Hay que llamar al médico ante:

  • Síntomas de depresión, como pérdida de interés en las cosas que se solían disfrutar o cambios en los hábitos de alimentación y sueño.
  • Nuevos síntomas, o peores. Es posible que el médico deba revisar el tratamiento.

A quién ver

Los profesionales de la salud que pueden ayudar con la fibromialgia incluyen:

  • Médicos de familia.
  • Internistas.
  • Reumatólogos, que tienen más experiencia con este trastorno. Y
  • Especialistas en el manejo del dolor.

Las unidades del dolor también pueden ser útiles: incluyen un equipo de médicos, fisioterapeutas, enfermeras y farmacéuticos que pueden diseñar un plan para el manejo del dolor. Para ello se recurre a medicamentos, terapias complementarias, dieta, ejercicio y asesoramiento.

Exámenes y pruebas

No hay pruebas específicas para la fibromialgia. Probablemente se manden pruebas de laboratorio para descartar otras causas del dolor, como artritis reumatoide o lupus. El doctor hará preguntas sobre el historial médico y hará un examen físico. Puede que diagnostique fibromialgia si se tiene:

  • Dolor generalizado, por encima y por debajo de la cintura y en ambos lados del cuerpo.
  • Otros síntomas como fatiga, dificultad para dormir y para pensar.
  • Síntomas que han durado al menos 3 meses. Y, desde luego
  • No hay otra explicación para este cuadro clínico.

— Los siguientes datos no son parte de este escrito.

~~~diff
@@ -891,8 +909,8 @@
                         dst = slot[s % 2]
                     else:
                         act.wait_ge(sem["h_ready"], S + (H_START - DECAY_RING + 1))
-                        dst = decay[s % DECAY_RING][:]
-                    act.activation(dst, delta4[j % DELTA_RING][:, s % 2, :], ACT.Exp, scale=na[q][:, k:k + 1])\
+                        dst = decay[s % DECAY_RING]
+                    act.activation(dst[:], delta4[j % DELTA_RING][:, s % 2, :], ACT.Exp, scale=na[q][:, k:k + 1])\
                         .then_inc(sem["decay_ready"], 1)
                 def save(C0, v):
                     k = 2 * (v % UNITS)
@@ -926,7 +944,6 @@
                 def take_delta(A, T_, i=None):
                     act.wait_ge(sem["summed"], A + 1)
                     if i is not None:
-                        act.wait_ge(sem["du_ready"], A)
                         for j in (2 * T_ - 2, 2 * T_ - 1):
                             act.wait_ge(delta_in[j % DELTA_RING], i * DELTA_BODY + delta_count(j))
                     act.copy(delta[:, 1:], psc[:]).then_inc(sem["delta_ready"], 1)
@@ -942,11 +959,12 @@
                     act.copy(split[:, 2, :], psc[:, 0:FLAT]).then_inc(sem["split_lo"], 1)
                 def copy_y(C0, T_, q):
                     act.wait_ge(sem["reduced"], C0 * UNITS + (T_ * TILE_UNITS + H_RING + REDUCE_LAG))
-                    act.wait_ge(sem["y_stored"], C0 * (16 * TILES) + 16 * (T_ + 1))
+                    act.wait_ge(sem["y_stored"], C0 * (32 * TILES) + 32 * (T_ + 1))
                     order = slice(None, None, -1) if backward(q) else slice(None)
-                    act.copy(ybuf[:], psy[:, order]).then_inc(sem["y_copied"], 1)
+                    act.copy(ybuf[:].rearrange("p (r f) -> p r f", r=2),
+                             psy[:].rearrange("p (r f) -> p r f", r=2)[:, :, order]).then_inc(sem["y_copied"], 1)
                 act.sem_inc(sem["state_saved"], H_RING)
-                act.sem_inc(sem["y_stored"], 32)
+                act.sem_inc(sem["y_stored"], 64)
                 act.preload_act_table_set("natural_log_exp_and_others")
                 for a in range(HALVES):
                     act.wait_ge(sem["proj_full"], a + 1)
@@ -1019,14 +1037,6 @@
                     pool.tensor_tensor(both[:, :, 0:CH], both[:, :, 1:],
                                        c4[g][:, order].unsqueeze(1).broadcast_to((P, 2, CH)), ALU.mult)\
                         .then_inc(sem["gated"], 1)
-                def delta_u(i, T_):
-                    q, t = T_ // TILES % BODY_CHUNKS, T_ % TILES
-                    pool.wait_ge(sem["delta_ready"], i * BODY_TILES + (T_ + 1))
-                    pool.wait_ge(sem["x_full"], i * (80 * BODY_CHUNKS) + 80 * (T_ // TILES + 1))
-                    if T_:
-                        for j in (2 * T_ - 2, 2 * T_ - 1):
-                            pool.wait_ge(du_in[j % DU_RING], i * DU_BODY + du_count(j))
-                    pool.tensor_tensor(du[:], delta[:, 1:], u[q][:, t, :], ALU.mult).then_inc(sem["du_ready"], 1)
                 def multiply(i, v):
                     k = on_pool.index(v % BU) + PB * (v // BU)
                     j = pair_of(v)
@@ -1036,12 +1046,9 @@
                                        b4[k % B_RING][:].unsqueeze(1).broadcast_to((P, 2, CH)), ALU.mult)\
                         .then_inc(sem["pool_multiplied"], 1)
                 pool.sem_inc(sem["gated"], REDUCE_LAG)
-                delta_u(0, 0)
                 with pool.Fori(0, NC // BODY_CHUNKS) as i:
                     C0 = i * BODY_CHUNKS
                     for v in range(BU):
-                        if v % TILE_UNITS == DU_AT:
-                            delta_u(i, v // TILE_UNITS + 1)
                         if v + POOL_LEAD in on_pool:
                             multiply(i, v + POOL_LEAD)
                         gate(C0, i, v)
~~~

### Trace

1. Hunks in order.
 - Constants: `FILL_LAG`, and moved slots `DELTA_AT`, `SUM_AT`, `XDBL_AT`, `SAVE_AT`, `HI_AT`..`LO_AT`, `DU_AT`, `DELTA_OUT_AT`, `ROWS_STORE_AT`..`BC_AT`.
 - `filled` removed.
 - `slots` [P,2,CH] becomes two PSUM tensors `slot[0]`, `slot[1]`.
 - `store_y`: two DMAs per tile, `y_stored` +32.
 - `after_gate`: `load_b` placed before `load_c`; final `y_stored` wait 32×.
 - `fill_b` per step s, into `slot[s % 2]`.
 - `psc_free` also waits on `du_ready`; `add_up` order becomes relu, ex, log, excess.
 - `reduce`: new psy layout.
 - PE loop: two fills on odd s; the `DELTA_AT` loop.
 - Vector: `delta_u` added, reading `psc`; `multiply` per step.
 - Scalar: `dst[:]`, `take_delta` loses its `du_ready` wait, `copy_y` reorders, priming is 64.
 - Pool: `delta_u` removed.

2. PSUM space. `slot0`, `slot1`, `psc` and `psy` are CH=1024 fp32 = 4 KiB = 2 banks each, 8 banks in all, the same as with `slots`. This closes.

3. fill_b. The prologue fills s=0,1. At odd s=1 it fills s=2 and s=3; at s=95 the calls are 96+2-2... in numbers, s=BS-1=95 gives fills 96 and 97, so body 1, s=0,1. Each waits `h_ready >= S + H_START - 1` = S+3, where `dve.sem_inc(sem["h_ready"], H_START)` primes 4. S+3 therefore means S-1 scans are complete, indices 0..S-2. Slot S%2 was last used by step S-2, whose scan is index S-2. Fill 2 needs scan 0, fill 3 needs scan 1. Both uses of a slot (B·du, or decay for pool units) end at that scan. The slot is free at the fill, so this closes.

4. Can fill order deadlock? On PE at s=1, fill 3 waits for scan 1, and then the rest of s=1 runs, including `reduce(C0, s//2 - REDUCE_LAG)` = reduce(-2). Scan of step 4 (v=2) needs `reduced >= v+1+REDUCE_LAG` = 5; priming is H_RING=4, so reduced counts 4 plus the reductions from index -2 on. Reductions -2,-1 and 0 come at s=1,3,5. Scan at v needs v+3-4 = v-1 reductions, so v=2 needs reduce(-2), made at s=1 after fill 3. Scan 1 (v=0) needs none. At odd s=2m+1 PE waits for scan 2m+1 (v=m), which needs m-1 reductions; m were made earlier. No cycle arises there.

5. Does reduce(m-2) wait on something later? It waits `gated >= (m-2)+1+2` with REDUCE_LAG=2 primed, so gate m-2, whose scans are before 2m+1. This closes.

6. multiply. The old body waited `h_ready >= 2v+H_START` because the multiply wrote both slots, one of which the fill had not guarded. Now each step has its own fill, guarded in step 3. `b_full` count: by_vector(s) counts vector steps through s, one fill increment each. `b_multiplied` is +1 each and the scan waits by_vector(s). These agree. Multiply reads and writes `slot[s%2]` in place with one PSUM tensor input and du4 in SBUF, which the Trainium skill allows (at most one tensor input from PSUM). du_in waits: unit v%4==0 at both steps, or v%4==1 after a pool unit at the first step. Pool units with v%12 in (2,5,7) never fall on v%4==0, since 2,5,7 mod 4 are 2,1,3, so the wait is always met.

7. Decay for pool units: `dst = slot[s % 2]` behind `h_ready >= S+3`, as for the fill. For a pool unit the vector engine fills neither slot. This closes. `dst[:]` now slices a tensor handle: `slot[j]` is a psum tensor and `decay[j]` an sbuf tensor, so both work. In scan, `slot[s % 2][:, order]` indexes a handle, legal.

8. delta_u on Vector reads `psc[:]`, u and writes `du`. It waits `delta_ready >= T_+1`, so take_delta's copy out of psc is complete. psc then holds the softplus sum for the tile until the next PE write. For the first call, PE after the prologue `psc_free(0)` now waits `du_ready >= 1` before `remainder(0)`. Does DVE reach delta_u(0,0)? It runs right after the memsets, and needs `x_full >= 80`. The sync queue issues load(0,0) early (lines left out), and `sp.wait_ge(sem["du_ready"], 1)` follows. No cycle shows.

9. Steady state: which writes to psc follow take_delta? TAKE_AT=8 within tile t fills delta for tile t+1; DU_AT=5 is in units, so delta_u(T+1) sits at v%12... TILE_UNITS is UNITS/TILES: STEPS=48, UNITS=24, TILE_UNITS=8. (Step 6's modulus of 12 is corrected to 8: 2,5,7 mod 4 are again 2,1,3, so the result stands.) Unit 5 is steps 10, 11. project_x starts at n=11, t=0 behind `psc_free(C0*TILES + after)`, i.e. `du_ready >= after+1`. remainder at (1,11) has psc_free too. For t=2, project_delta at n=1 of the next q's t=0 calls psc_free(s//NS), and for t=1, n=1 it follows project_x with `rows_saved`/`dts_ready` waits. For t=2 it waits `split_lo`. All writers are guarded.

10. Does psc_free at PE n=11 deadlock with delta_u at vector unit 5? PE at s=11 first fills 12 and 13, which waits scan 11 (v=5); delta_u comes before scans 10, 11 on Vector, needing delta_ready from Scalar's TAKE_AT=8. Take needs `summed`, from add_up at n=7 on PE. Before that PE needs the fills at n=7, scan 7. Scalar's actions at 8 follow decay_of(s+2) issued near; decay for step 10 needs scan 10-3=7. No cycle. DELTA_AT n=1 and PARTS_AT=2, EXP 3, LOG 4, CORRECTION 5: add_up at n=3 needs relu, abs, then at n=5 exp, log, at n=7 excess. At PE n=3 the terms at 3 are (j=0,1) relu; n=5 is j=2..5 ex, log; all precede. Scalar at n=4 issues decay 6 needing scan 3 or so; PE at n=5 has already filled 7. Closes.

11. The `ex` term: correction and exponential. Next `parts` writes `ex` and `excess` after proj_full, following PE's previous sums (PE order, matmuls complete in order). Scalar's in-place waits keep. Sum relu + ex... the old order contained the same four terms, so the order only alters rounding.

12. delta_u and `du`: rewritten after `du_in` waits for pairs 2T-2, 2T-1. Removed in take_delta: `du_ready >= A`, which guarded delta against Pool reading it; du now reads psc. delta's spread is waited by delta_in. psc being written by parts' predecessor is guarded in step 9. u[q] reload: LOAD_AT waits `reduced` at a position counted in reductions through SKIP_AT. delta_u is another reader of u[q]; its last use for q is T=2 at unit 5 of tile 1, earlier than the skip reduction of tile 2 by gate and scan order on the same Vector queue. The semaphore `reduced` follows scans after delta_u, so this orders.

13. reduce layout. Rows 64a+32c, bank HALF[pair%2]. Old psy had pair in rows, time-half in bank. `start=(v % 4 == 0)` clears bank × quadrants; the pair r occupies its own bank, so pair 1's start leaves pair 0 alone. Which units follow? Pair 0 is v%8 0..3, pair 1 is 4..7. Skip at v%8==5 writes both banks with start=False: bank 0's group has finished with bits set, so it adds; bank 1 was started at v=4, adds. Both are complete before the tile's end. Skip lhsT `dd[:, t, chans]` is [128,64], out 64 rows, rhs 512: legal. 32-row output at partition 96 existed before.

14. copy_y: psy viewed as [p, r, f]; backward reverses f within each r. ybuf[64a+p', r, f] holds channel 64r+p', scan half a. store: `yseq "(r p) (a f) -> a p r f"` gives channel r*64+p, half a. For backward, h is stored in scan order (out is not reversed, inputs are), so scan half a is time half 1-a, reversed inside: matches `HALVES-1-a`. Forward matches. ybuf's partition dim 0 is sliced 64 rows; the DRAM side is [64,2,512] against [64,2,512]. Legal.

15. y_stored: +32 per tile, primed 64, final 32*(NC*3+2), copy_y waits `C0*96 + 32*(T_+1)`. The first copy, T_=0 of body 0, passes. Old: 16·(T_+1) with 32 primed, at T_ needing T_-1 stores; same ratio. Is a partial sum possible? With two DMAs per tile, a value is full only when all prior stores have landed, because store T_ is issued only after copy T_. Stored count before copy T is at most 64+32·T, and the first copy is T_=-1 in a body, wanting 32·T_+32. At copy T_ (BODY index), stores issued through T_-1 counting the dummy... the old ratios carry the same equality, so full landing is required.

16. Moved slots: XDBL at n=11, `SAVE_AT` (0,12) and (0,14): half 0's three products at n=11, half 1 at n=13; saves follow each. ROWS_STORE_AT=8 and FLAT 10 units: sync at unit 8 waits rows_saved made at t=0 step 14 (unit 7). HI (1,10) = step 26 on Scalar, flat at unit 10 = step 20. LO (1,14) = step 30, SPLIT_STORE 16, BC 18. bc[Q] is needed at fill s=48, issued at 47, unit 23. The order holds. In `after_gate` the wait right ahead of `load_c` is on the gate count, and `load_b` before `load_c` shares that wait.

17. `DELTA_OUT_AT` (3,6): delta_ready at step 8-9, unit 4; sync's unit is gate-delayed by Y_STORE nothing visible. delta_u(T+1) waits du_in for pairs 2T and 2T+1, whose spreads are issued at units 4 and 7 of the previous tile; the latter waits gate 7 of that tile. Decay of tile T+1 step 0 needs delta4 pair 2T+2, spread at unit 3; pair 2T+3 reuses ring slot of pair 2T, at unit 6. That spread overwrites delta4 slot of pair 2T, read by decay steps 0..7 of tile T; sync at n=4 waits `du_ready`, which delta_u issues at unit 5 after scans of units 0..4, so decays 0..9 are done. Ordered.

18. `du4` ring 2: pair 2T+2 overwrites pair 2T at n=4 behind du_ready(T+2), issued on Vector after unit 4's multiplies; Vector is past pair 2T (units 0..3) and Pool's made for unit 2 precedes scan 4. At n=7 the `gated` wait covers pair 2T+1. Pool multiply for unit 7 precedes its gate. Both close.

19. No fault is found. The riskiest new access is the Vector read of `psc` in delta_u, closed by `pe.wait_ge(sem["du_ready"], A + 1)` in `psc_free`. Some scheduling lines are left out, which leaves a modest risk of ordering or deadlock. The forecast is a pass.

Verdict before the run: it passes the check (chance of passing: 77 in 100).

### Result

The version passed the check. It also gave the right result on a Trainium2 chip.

La fibromialgia a veces se diagnostica examinando la sensibilidad en 18 puntos dolorosos, llamados gatillo o desencadenantes.

Tratamiento

El tratamiento se centra en el manejo del dolor, la fatiga, la depresión y otros síntomas comunes de esta afección. Se busca evitar que el dolor disminuya la actividad física.

Debido a que los síntomas de la fibromialgia varían, es difícil juzgar si un tratamiento dado está funcionando bien. Cada persona responde de un modo. Además, muchos pacientes con fibromialgia padecen otras enfermedades articulares o musculares (como artritis reumatoide o lupus) que también necesitan ser tratadas.

En cualquier caso, conviene hacerse a la idea de que dar con la terapia adecuada puede llevar tiempo.

Ejercicio

Conseguir ejercicio regular, especialmente cardiovascular, es una de las mejores maneras de manejar la fibromialgia. El ejercicio de piscina, ya sea gimnasia o natación, es un buen ejemplo.

Es importante abordar el ejercicio lentamente para que el dolor no resulte excesivo.

Medicamentos

Los medicamentos pueden ayudar a dormir mejor, relajar lo músculos o aliviar el dolor muscular y articular. El médico puede recetar también antidepresivos, relajantes musculares y anticonvulsivos. Hasta puede hablar de calmantes sin receta.

No todos los pacientes los necesitarán, querrán o se beneficiarán de los medicamentos. Es posible que haya que probar más de un fármaco antes de dar con el que mejor funciona. También puede ocurrir que uno que ha dado buen resultado vaya perdiendo eficacia con el tiempo.

Autocuidados

Cuidarse es una parte importante del manejo de esta enfermedad. Por ejemplo, se puede:

  •     Identificar los problemas de sueño, si hay. Y buscar solución.
  •     Aliviar el dolor y la rigidez con medicamentos y calor.
  •     Identificar los «desencadenantes» que parecen empeorar los síntomas. Así se podrán evitar o, al menos, controlar. Puede ser un clima frío o húmedo, la falta de sueño, la fatiga, el estrés físico o emocional, o estar demasiado activo.
  •     Hablar con el médico si se tienen síntomas de depresión o ansiedad.